Crypto industry negotiators arrived at the White House on Tuesday ready to talk about a legislative deal on stablecoin yields, but their banking counterparts brought further demands for a ban on such rewards in the Senate’s crypto market structure bill, according to people familiar with the talks.

The fight over whether stablecoins should be able to offer rewards — a lobbying battle between Wall Street bankers and crypto insiders — is one of the chief headwinds keeping the Senate Banking Committee from advancing the Digital Asset Market Clarity Act. It’s now been a sticking point for months, and the banking side held their ground on prohibiting the rewards activity and more, according to a principles document circulated by the bank negotiators, despite the White House’s insistence last week that both sides come with ideas for compromising.

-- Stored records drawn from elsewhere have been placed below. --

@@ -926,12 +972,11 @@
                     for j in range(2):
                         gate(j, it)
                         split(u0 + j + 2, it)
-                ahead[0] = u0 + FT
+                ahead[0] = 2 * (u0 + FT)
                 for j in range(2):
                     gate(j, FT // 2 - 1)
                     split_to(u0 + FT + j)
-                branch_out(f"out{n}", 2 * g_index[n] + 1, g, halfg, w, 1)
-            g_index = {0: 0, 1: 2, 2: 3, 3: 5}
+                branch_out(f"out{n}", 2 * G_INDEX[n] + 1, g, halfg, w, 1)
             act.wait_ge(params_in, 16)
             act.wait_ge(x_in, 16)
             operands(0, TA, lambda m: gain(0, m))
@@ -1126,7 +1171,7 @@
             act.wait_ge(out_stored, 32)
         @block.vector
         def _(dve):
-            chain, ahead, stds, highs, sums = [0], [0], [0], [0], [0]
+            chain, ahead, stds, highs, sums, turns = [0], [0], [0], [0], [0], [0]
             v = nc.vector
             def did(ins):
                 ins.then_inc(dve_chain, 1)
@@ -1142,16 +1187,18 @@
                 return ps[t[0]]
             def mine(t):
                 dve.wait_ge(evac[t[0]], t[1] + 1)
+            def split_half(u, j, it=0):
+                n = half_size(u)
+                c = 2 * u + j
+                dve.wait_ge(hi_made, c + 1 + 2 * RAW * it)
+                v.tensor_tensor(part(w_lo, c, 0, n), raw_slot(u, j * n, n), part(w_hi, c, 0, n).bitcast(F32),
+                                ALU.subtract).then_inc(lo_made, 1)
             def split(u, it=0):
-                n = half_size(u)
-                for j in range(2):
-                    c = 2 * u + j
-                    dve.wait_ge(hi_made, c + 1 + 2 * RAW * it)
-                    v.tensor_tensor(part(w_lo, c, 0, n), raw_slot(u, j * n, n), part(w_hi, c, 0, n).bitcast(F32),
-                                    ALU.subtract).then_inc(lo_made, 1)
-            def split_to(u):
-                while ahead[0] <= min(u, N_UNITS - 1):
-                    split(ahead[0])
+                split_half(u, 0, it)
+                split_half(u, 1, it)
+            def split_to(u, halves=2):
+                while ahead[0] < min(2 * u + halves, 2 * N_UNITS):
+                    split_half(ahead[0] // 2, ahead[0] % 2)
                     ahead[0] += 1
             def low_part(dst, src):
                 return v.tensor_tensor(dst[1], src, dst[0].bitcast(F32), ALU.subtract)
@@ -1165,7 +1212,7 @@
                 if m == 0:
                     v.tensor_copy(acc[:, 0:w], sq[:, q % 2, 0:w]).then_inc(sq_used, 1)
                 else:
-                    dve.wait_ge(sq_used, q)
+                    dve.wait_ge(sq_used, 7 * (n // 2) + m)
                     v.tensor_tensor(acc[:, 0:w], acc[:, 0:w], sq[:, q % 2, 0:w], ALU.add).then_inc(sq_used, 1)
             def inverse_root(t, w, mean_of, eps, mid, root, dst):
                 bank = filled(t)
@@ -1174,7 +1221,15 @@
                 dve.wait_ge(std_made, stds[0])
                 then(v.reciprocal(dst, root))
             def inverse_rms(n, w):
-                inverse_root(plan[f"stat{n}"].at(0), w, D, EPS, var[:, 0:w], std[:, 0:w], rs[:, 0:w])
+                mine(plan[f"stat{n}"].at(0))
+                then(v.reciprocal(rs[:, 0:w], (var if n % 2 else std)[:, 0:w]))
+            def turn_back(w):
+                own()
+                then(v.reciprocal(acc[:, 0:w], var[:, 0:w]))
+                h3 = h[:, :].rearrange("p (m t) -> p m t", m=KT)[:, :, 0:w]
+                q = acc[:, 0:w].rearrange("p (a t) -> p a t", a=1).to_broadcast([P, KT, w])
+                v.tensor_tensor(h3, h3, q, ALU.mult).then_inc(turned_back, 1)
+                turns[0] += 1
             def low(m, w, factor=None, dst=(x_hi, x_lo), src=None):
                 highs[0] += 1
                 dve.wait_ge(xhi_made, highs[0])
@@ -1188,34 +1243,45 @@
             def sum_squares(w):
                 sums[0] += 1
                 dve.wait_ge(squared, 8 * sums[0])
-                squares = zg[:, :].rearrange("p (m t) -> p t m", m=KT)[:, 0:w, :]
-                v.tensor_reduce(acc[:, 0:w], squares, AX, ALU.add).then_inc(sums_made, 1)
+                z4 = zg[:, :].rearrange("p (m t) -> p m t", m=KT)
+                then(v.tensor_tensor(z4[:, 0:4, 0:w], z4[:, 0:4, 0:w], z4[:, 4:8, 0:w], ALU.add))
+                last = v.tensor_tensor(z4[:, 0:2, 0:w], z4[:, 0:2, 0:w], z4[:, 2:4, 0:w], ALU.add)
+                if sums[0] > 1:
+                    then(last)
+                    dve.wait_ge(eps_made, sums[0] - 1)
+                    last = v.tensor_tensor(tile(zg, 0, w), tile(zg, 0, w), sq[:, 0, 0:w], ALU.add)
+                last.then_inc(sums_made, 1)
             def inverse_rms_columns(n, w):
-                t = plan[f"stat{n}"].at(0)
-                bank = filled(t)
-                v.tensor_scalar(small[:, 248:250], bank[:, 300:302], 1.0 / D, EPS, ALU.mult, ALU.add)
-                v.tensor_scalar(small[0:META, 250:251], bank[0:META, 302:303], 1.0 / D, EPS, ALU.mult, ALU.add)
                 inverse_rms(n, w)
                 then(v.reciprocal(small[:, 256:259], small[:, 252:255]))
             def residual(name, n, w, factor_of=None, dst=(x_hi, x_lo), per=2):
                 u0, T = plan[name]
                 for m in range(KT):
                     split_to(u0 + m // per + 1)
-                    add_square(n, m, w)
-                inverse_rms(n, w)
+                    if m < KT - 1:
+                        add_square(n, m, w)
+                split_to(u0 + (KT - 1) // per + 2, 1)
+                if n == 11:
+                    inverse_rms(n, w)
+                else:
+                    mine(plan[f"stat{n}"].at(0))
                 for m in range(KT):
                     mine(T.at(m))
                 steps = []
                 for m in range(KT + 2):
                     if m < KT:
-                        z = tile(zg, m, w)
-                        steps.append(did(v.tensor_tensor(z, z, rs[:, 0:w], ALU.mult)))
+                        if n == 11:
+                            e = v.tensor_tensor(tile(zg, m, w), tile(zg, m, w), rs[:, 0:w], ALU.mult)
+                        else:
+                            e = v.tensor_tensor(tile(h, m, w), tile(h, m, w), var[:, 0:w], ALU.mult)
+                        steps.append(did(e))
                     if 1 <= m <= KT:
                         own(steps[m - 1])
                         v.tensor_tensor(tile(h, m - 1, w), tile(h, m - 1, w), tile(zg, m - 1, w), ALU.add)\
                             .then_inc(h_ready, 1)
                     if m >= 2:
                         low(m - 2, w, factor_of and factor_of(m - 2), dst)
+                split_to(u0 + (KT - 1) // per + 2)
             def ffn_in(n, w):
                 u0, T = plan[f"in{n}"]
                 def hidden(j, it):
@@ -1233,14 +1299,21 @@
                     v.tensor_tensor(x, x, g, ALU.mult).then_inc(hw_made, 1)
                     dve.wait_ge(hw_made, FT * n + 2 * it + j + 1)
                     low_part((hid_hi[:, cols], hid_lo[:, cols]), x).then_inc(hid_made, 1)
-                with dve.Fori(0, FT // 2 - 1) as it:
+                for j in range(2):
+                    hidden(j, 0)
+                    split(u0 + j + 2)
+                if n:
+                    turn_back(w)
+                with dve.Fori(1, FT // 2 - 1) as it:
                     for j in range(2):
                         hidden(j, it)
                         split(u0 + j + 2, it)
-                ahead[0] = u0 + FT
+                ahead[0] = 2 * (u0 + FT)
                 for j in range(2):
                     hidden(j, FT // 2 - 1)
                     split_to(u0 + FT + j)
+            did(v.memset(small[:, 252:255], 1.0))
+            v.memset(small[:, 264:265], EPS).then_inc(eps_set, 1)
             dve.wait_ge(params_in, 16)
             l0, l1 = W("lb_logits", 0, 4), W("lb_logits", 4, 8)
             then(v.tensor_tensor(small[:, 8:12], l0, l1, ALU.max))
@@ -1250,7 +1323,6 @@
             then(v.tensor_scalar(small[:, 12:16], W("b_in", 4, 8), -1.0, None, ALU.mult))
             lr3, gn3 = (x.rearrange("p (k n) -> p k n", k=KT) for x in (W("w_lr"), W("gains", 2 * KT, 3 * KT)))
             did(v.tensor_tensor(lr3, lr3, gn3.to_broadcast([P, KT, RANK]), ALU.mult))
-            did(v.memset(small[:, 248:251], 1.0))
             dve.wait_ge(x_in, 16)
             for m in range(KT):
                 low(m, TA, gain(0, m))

The document called for a general prohibition on stablecoin yield, according to a copy obtained by CoinDesk, suggesting a ban on “any form of financial or non-financial consideration to a payment stablecoin holder in connection with the payment stablecoin holder’s purchase, use, ownership, possession, custody, holding or retention of a payment stablecoin.”

The crypto team at the table was said to include executives from Coinbase, Ripple, a16z, the Crypto Council for Innovation and the Blockchain Association, according to people familiar with the plans. The White House sought to pare down the numbers of participants in the most recent gathering there last week, which hadn’t produced significant progress on the question of stablecoin rewards programs that are a key component of crypto platforms’ business models.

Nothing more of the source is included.